##### DATA FOR THIS TASK

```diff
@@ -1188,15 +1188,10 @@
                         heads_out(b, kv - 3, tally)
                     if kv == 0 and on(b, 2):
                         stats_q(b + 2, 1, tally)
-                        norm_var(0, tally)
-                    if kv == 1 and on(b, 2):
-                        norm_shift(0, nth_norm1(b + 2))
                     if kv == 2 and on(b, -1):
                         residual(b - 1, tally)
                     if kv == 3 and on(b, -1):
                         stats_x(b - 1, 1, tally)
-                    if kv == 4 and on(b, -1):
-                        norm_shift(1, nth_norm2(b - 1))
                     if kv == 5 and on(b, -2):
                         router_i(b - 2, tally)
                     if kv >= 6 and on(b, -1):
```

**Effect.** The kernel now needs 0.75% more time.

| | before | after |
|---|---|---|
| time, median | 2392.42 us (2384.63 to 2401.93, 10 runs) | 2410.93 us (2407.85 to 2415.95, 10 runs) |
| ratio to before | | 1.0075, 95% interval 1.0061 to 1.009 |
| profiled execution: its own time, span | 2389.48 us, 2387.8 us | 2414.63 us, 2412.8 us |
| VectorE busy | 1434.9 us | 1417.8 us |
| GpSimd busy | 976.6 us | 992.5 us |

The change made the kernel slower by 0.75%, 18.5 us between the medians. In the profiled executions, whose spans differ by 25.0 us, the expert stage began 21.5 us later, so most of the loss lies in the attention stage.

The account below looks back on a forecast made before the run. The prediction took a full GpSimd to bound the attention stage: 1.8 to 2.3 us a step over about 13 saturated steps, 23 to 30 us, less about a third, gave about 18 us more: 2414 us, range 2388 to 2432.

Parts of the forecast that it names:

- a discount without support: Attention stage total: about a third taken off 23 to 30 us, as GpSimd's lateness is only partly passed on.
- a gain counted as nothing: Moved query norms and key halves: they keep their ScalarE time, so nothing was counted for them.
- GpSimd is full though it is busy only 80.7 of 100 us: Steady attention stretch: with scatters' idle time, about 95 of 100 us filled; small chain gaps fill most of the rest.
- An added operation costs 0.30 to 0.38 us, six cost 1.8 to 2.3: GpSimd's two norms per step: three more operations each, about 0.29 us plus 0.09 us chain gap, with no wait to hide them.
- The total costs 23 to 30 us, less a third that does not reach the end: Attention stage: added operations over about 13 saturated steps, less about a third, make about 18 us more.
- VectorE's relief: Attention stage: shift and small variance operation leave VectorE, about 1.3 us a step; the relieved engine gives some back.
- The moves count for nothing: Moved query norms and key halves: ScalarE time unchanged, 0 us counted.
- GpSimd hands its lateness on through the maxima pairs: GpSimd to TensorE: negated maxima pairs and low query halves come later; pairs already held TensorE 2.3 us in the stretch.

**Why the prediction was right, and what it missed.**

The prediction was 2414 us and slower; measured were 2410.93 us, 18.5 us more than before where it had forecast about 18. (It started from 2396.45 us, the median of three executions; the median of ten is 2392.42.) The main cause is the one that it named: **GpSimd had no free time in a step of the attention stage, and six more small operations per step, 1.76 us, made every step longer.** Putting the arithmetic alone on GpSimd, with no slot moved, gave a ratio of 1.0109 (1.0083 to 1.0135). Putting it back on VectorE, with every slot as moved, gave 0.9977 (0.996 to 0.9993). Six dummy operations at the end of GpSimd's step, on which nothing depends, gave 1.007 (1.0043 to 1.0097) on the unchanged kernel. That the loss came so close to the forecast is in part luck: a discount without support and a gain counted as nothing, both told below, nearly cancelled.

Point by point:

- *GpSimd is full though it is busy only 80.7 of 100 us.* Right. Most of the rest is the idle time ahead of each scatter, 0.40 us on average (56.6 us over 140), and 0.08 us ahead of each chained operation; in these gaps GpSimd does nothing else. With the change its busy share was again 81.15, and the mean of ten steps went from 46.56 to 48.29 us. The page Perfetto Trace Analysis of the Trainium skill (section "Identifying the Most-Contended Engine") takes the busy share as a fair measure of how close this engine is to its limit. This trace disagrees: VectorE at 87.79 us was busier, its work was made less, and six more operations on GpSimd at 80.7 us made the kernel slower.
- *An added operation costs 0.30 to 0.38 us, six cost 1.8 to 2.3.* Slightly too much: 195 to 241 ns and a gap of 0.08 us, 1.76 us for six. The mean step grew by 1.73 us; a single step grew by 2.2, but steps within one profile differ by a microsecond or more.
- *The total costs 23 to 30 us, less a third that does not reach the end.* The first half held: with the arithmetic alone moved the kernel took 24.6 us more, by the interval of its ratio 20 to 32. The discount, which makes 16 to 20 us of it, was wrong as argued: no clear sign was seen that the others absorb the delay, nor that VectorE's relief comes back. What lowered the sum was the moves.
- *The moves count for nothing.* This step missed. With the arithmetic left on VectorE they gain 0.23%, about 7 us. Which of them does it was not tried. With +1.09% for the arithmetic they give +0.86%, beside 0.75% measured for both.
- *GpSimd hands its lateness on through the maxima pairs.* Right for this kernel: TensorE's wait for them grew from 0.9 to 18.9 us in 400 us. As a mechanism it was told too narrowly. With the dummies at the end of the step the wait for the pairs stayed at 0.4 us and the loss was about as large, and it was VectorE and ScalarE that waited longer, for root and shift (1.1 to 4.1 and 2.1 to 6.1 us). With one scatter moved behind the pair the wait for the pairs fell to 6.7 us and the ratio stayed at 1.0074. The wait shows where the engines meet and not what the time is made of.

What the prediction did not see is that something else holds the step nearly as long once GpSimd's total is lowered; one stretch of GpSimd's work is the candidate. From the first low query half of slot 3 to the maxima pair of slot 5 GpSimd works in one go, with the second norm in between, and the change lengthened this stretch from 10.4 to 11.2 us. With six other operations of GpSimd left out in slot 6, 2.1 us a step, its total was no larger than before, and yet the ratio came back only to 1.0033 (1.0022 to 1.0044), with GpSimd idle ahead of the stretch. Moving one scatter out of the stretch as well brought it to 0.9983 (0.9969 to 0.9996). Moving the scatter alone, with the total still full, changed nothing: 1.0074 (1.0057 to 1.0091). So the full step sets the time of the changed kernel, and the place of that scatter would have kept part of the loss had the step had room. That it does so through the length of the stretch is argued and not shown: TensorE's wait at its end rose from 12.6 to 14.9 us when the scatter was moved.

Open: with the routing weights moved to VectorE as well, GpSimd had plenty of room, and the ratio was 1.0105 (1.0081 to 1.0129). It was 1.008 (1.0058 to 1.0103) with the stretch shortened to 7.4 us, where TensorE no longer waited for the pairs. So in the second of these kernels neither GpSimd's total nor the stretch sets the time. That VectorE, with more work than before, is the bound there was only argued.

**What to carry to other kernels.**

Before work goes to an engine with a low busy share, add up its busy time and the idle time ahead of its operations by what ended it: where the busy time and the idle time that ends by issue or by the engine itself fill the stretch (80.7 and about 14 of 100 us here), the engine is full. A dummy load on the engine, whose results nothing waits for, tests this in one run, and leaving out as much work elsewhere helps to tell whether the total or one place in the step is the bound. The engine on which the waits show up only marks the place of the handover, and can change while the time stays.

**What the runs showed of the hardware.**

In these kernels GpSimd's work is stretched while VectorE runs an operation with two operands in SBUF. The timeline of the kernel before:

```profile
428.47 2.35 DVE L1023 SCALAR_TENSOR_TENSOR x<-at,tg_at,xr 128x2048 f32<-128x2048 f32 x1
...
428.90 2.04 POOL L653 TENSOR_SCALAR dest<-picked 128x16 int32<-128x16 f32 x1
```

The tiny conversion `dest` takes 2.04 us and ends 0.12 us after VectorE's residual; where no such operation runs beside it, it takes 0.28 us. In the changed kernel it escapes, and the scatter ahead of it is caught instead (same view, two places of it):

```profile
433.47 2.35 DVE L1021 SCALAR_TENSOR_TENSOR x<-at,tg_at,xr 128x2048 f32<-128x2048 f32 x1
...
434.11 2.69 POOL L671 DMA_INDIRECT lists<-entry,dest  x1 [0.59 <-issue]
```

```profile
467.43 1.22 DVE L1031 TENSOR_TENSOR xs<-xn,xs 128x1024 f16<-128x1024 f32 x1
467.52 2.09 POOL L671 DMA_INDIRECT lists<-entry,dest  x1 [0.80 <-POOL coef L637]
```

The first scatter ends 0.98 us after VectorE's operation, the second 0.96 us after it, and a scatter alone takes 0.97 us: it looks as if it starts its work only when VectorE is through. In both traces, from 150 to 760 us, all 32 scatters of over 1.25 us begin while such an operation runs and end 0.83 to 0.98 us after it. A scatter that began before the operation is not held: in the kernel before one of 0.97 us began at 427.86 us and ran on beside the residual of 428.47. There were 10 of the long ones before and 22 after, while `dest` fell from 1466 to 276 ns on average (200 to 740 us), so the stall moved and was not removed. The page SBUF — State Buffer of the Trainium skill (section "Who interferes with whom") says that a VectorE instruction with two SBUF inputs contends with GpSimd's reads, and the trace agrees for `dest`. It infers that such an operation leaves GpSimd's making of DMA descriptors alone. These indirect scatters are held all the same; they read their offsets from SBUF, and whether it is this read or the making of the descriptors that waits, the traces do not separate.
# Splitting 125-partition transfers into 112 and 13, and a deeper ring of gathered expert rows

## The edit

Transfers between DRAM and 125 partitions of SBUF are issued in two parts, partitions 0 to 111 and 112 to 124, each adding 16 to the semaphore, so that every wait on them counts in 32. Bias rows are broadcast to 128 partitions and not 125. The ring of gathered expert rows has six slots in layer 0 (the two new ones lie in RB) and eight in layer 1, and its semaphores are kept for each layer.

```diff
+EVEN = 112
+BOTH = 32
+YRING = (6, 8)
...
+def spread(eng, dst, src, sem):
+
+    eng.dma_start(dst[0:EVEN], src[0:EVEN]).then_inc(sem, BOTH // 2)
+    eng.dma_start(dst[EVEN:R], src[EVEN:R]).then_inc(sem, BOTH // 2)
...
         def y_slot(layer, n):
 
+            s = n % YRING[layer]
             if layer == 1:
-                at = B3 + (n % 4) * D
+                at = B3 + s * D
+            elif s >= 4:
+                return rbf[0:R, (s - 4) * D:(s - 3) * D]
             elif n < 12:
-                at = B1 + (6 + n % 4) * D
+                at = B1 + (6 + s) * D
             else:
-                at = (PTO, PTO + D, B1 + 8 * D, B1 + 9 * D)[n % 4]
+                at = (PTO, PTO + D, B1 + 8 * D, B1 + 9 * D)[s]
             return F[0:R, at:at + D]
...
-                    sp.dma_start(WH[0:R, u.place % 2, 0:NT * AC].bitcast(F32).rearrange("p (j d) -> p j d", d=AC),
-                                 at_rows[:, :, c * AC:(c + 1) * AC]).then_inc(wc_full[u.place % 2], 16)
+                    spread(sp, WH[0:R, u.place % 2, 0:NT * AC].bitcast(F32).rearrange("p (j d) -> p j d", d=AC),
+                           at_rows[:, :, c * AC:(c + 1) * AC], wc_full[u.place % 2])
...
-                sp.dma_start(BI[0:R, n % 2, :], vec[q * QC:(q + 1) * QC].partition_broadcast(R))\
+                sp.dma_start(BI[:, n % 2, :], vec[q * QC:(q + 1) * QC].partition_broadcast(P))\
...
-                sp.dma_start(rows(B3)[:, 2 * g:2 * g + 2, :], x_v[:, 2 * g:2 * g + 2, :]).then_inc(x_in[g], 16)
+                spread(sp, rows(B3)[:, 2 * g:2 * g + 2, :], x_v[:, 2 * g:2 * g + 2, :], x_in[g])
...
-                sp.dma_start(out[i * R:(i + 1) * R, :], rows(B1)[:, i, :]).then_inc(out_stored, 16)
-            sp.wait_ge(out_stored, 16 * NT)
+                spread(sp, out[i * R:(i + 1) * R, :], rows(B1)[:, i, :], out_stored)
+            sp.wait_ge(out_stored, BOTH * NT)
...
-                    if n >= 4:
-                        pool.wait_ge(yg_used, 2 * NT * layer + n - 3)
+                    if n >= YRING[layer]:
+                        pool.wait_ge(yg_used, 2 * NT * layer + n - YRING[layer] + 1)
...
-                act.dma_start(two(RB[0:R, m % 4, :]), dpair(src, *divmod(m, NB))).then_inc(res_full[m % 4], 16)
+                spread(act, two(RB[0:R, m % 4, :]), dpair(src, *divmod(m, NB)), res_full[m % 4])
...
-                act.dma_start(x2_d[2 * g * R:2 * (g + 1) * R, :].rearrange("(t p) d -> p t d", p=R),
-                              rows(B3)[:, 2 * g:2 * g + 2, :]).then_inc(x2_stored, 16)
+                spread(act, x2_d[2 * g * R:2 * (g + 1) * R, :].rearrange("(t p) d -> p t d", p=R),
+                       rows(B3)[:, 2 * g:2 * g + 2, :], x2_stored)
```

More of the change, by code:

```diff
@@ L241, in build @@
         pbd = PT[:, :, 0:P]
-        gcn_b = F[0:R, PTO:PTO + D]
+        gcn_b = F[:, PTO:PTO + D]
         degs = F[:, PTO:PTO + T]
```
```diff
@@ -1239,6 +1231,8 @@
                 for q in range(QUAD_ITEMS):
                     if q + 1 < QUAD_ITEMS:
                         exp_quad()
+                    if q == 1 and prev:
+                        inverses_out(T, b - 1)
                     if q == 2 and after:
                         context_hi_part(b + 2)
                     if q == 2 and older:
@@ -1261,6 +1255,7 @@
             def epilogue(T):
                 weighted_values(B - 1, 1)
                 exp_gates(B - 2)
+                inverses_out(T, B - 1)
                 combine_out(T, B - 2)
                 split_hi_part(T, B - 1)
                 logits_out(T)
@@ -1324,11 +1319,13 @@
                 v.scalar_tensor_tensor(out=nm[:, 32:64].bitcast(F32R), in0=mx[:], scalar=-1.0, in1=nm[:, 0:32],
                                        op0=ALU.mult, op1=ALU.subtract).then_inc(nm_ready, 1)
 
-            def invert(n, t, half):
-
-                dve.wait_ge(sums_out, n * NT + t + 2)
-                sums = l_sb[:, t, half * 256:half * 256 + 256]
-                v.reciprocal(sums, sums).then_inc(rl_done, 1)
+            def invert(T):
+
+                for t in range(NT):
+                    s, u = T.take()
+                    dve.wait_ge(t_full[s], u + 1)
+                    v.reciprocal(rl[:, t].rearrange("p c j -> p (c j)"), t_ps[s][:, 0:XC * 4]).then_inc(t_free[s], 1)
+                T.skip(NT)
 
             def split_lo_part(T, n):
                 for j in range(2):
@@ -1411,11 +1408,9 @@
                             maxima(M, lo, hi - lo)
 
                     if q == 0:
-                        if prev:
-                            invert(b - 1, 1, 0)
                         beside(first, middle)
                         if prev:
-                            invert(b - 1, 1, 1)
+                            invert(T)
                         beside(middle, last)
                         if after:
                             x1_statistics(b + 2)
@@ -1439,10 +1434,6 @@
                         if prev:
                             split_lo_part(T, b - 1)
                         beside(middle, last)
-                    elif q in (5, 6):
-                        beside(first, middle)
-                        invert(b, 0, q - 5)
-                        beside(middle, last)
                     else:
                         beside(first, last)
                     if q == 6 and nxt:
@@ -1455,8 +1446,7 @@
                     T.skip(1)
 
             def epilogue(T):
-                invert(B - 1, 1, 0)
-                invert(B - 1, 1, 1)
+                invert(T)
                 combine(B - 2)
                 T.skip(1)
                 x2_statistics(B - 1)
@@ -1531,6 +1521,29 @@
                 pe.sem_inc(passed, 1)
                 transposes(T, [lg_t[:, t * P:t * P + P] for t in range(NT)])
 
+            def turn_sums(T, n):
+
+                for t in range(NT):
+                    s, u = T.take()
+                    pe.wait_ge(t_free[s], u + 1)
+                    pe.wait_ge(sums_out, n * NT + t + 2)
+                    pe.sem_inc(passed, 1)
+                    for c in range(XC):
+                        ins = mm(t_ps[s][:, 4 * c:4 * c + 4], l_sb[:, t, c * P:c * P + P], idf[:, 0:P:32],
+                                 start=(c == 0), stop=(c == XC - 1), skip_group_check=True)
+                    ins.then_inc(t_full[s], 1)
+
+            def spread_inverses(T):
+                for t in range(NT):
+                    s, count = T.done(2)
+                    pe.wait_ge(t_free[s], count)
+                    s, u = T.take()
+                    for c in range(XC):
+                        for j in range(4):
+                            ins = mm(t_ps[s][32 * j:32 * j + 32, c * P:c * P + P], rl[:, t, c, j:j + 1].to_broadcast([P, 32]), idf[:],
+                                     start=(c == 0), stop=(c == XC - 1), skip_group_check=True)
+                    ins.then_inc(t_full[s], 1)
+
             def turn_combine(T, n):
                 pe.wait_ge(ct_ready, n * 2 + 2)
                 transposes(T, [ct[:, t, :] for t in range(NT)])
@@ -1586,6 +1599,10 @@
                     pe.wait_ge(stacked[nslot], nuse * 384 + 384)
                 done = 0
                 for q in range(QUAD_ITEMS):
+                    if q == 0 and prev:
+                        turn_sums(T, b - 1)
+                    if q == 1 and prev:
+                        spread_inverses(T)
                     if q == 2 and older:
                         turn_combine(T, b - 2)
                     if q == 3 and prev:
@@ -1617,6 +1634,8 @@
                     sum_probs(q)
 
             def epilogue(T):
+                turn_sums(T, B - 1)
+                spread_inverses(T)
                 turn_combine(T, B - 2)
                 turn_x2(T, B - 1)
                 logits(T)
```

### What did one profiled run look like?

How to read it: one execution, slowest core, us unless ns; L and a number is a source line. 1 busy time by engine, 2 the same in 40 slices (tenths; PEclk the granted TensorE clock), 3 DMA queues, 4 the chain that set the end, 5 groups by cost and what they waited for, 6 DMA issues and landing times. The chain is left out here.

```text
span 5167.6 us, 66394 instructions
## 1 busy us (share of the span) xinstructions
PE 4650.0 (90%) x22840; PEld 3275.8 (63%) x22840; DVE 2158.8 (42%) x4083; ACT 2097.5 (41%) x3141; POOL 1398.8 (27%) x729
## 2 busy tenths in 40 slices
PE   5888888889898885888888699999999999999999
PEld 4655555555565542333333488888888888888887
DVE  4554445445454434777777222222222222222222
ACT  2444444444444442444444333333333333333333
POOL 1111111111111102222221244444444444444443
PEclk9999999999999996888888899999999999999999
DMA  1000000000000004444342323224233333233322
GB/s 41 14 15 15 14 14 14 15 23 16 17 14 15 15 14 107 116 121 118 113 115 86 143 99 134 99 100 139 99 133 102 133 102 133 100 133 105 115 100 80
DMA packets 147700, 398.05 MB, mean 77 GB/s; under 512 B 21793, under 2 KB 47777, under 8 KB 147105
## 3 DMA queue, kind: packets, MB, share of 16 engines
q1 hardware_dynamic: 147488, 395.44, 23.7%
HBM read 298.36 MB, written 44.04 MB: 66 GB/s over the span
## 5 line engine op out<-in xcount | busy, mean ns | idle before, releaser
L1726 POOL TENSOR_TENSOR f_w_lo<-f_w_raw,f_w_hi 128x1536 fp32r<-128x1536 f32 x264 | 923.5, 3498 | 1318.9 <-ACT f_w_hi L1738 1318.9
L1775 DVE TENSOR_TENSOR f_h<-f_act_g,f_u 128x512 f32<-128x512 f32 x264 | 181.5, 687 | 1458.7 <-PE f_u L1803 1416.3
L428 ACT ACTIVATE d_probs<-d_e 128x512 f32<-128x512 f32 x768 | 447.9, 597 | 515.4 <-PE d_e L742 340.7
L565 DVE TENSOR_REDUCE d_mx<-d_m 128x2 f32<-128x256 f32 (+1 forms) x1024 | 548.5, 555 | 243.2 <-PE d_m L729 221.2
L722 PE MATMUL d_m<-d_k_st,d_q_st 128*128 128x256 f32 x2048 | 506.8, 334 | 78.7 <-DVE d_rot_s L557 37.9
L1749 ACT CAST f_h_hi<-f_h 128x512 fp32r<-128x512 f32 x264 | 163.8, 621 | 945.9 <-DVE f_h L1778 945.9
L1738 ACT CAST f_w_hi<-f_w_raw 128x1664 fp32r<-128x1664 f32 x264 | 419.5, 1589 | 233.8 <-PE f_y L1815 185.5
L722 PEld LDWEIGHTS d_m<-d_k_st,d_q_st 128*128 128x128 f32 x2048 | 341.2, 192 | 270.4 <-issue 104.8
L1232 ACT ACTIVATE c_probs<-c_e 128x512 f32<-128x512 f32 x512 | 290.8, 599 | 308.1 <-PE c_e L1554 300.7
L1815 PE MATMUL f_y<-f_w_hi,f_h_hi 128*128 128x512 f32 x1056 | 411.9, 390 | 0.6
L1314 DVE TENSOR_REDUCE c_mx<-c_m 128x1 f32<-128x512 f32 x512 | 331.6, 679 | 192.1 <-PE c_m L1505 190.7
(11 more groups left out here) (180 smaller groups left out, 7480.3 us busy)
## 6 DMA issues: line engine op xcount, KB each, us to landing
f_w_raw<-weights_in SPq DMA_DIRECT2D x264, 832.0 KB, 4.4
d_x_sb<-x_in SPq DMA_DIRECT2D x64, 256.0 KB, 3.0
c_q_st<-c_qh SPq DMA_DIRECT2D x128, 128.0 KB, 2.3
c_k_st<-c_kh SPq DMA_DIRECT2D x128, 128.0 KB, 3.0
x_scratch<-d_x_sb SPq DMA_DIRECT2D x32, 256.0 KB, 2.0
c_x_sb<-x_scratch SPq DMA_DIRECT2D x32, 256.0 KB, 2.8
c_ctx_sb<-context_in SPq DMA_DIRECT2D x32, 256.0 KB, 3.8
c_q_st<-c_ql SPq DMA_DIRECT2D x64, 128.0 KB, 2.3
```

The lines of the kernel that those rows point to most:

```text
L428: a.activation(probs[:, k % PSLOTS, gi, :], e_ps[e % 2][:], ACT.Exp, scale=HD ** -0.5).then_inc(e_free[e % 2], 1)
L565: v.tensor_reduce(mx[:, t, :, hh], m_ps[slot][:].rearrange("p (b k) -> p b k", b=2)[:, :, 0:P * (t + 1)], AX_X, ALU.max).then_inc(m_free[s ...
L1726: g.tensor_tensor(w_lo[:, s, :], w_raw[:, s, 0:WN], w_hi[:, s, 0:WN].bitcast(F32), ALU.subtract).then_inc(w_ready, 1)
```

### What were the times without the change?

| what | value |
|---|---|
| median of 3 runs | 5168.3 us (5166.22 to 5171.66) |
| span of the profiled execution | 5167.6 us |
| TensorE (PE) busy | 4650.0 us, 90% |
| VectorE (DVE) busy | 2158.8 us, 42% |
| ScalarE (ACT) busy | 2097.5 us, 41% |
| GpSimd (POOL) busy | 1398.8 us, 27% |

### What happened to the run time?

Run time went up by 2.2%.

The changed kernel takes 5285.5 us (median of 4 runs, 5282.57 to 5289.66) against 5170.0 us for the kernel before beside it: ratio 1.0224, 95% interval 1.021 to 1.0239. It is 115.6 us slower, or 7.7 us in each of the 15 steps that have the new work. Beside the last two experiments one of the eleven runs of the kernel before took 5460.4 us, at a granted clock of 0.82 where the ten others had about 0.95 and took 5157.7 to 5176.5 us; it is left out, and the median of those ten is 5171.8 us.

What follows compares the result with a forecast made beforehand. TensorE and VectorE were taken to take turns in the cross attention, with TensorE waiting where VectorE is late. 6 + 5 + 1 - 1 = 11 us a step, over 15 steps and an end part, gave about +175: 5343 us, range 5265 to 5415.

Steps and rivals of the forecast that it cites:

##########

WHAT TO DO:
Repeat every line of the data word for word until you have repeated the line that contains "us | 992.5 us |", which is the last one to include.

EXERCISE SOLUTION:
```diff
@@ -1188,15 +1188,10 @@
                         heads_out(b, kv - 3, tally)
                     if kv == 0 and on(b, 2):
                         stats_q(b + 2, 1, tally)
-                        norm_var(0, tally)
-                    if kv == 1 and on(b, 2):
-                        norm_shift(0, nth_norm1(b + 2))
                     if kv == 2 and on(b, -1):
                         residual(b - 1, tally)
                     if kv == 3 and on(b, -1):
                         stats_x(b - 1, 1, tally)
-                    if kv == 4 and on(b, -1):
-                        norm_shift(1, nth_norm2(b - 1))
                     if kv == 5 and on(b, -2):
                         router_i(b - 2, tally)
                     if kv >= 6 and on(b, -1):
```

**Effect.** The kernel now needs 0.75% more time.

| | before | after |
|---|---|---|
| time, median | 2392.42 us (2384.63 to 2401.93, 10 runs) | 2410.93 us (2407.85 to 2415.95, 10 runs) |
| ratio to before | | 1.0075, 95% interval 1.0061 to 1.009 |
| profiled execution: its own time, span | 2389.48 us, 2387.8 us | 2414.63 us, 2412.8 us |
| VectorE busy | 1434.9 us | 1417.8 us |
| GpSimd busy | 976.6 us | 992.5 us |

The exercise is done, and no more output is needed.